El éxito puede ser mucho peor que el fracaso. Imagina que te pasas la vida persiguiendo tu propia gloria y tienes la “desgracia” de ser exitosa en esa tarea. Imagina que logras que la gente te aplauda y te admire, pero, en lugar de crecer a semejanza de Cristo, te hinchas de orgullo. ¡Sería una tragedia!
Charles Spurgeon, el notable predicador inglés del siglo XIX, creía que muy pocas personas podían ser exitosas sin envanecerse. “Hay muy pocos hombres que pueden tolerar el éxito. ¡Nadie puede lograrlo a menos que reciba gracia abundante! Y si, después de un poco de éxito, empiezas a decir: ‘Ahora sí soy alguien. ¿No lo hice bien? Estos pobres viejos no saben cómo hacerlo. ¡Les enseñaré!’, deberás volver al último puesto, hermano; ¡todavía no puedes tolerar el éxito! Está claro que no puedes soportar los elogios”.
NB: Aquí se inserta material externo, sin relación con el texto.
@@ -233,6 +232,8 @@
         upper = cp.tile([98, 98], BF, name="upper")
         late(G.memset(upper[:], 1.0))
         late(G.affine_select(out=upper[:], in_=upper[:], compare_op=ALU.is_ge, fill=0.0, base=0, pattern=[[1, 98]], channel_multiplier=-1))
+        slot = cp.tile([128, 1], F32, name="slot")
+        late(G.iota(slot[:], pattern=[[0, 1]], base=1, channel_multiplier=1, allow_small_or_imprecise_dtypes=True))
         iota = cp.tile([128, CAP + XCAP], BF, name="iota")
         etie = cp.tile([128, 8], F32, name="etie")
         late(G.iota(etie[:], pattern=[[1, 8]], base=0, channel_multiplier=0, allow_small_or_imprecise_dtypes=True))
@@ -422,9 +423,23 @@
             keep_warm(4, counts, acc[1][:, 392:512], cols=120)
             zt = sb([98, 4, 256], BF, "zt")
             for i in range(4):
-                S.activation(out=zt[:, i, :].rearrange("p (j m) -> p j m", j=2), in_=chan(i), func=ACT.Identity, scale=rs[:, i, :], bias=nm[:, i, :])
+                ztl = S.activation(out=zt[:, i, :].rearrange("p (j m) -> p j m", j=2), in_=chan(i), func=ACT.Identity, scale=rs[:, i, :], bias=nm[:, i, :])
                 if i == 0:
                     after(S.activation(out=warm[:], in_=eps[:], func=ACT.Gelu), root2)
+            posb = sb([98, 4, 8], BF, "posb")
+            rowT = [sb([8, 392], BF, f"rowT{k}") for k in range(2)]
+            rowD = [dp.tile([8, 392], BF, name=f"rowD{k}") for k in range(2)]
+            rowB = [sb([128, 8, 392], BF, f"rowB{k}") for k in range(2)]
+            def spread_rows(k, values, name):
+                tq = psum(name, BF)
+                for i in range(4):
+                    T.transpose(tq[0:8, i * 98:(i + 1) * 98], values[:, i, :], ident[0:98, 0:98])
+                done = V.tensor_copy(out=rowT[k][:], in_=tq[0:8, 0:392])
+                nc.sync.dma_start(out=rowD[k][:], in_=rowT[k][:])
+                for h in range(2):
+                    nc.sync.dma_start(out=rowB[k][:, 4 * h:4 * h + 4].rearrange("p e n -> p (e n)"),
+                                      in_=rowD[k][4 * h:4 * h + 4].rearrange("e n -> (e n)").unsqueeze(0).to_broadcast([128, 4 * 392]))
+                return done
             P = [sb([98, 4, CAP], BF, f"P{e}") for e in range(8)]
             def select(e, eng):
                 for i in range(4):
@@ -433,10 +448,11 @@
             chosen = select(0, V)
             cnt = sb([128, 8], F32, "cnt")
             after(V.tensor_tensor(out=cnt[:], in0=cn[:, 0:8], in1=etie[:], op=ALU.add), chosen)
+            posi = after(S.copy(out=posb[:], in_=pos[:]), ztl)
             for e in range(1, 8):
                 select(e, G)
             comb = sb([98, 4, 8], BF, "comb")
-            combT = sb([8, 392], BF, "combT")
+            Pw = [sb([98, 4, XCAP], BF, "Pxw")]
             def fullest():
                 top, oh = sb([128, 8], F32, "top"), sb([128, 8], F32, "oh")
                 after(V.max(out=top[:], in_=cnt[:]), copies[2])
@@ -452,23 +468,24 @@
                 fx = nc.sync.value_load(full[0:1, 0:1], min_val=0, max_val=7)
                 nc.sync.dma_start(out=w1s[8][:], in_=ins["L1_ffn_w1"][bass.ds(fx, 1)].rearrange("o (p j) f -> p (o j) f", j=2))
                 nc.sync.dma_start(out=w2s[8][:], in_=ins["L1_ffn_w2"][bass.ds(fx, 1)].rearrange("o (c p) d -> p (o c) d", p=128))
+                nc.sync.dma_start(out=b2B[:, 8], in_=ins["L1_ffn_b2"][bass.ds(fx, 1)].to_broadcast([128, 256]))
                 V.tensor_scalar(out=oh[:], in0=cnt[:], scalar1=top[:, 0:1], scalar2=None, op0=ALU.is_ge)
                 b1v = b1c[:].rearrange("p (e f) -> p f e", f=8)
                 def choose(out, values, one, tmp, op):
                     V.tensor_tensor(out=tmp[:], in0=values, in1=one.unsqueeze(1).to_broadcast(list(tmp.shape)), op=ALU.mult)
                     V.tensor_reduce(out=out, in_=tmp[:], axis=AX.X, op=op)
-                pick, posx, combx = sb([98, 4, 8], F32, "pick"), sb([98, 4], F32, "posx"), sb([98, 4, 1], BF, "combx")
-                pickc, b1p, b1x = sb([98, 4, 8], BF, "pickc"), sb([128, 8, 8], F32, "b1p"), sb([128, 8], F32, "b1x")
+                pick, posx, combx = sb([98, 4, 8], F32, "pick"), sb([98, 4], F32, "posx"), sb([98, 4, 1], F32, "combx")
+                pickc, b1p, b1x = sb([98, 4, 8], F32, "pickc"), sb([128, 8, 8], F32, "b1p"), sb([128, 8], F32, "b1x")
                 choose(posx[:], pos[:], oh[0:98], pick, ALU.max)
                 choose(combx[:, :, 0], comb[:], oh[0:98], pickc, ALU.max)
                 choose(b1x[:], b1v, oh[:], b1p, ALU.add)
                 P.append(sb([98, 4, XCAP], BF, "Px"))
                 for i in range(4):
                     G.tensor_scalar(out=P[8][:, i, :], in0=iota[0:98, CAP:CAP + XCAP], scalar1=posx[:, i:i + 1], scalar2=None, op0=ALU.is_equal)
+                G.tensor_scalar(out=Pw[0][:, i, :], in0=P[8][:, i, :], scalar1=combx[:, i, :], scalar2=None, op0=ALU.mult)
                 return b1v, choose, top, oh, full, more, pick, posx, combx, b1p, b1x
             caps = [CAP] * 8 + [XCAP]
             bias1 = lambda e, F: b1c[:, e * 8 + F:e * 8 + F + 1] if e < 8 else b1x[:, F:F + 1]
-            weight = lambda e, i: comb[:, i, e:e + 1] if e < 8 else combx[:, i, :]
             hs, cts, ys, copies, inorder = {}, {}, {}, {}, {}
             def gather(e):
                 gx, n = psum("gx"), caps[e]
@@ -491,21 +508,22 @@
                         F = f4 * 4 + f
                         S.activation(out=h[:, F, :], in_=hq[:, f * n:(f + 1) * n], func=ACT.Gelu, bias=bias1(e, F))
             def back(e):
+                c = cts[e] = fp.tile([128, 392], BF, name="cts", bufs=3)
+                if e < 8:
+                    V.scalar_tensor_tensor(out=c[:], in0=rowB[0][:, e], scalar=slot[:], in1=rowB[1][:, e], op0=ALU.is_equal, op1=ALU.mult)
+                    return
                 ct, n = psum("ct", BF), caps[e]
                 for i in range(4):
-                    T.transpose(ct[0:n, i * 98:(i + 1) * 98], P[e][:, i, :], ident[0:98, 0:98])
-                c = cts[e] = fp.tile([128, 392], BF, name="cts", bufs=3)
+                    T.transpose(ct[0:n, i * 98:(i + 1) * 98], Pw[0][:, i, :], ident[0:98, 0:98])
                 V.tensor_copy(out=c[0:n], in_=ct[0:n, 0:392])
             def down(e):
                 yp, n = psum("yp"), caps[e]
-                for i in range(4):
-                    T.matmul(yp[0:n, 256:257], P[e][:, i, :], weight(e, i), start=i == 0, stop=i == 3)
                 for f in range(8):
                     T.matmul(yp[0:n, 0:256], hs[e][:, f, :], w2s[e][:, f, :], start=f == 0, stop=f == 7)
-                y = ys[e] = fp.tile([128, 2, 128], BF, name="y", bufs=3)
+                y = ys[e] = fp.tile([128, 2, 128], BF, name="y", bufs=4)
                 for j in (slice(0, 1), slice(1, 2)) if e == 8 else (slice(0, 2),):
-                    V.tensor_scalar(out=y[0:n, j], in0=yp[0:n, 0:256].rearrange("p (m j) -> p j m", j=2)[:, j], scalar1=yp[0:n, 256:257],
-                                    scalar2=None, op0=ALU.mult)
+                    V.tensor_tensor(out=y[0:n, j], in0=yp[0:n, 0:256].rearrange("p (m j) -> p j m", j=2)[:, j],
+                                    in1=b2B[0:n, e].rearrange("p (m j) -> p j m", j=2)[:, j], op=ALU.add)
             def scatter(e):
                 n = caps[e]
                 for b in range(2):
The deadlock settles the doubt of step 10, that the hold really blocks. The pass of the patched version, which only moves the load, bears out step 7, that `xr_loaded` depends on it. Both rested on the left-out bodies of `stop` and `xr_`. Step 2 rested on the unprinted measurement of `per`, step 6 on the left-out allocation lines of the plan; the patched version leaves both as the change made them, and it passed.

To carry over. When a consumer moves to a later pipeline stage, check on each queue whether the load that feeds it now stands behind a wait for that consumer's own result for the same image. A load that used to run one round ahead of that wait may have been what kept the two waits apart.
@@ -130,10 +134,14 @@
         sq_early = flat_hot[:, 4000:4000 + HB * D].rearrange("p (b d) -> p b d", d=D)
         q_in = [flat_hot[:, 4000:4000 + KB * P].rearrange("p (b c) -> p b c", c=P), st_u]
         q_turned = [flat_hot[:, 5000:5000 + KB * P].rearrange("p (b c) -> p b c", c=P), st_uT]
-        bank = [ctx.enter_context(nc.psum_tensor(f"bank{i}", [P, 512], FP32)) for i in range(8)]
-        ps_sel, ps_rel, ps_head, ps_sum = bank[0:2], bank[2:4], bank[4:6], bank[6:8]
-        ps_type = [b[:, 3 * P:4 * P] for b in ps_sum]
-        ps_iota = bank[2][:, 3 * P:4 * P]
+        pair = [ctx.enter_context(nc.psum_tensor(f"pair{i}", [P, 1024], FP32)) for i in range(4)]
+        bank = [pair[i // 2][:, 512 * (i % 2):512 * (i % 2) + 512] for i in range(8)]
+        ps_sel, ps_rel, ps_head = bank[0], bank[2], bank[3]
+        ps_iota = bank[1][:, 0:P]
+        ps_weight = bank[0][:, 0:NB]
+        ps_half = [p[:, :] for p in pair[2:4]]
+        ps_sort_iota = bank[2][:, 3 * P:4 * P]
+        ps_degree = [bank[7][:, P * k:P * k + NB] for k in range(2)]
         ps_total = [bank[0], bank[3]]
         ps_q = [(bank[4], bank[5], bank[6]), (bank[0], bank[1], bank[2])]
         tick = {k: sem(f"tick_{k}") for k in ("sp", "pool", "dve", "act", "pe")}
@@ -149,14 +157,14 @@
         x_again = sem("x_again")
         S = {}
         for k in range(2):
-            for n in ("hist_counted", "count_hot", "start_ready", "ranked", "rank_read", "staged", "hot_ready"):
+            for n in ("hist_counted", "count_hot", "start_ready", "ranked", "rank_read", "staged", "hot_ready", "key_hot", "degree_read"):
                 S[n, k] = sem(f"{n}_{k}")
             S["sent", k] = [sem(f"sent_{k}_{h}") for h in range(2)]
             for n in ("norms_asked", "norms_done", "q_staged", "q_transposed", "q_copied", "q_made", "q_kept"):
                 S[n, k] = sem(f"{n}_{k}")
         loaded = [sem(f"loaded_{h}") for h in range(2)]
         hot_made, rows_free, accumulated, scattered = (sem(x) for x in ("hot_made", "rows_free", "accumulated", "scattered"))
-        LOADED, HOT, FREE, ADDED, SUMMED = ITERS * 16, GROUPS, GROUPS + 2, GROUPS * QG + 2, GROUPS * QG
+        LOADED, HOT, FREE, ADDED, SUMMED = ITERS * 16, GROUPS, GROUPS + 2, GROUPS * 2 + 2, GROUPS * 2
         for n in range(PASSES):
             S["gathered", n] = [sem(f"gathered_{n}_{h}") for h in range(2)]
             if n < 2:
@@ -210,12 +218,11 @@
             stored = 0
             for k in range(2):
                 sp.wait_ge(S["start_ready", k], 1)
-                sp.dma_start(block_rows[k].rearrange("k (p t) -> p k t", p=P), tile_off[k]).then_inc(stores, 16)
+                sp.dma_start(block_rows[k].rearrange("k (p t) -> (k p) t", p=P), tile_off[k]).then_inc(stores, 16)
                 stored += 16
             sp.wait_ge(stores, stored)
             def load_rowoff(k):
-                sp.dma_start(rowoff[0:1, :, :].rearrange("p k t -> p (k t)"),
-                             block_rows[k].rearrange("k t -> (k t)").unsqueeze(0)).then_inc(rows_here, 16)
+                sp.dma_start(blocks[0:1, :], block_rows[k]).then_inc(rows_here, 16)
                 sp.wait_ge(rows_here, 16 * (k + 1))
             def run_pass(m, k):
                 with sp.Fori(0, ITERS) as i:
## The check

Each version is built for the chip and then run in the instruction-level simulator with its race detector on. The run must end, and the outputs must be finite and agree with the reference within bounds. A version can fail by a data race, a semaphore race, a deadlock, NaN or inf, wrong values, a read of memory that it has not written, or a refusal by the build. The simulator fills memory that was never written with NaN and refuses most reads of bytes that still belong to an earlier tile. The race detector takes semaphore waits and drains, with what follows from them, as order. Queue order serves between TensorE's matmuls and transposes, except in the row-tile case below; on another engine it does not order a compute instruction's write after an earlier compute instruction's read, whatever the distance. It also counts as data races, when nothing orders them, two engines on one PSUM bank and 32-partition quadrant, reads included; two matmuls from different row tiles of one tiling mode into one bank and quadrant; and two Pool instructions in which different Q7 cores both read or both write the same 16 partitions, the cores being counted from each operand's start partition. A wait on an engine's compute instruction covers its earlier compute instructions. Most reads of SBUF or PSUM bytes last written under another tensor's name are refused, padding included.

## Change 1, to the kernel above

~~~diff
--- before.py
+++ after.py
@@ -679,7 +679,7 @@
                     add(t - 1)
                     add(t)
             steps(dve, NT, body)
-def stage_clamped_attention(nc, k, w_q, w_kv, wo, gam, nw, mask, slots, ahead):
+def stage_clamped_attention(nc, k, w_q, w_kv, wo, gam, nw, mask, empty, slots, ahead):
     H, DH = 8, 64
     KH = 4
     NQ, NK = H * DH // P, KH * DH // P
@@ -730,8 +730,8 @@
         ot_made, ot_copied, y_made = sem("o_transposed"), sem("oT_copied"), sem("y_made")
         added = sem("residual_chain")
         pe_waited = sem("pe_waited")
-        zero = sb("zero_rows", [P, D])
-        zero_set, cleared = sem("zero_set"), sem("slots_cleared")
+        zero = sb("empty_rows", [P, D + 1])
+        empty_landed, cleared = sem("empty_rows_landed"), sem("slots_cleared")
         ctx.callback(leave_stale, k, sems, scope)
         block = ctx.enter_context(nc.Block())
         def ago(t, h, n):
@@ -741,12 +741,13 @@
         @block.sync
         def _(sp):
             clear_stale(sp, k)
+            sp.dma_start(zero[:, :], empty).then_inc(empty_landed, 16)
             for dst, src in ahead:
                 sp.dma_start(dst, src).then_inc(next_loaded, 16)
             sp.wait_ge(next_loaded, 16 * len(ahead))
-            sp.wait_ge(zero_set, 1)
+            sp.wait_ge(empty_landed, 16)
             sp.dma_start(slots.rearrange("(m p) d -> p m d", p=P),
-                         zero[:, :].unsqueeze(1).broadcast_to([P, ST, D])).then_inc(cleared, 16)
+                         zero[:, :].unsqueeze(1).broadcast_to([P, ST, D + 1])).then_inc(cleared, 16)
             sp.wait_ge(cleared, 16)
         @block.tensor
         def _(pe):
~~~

Nuestra cultura nos dice que el éxito consiste en sobresalir, en ser famosas, ¡pero esto no es nada nuevo! Una de las razones por las que los pobladores de Babel construyeron la torre fue para hacerse notar (Gén. 11:4). Dios, en su misericordia, a veces hace que abandonemos nuestras torres a medio construir. En su compasión, Dios nos regala el fracaso para evitar que pasemos la vida buscando nuestra propia gloria, para evitar que invirtamos cada uno de nuestros latidos en obtener una corona de laureles que se marchita.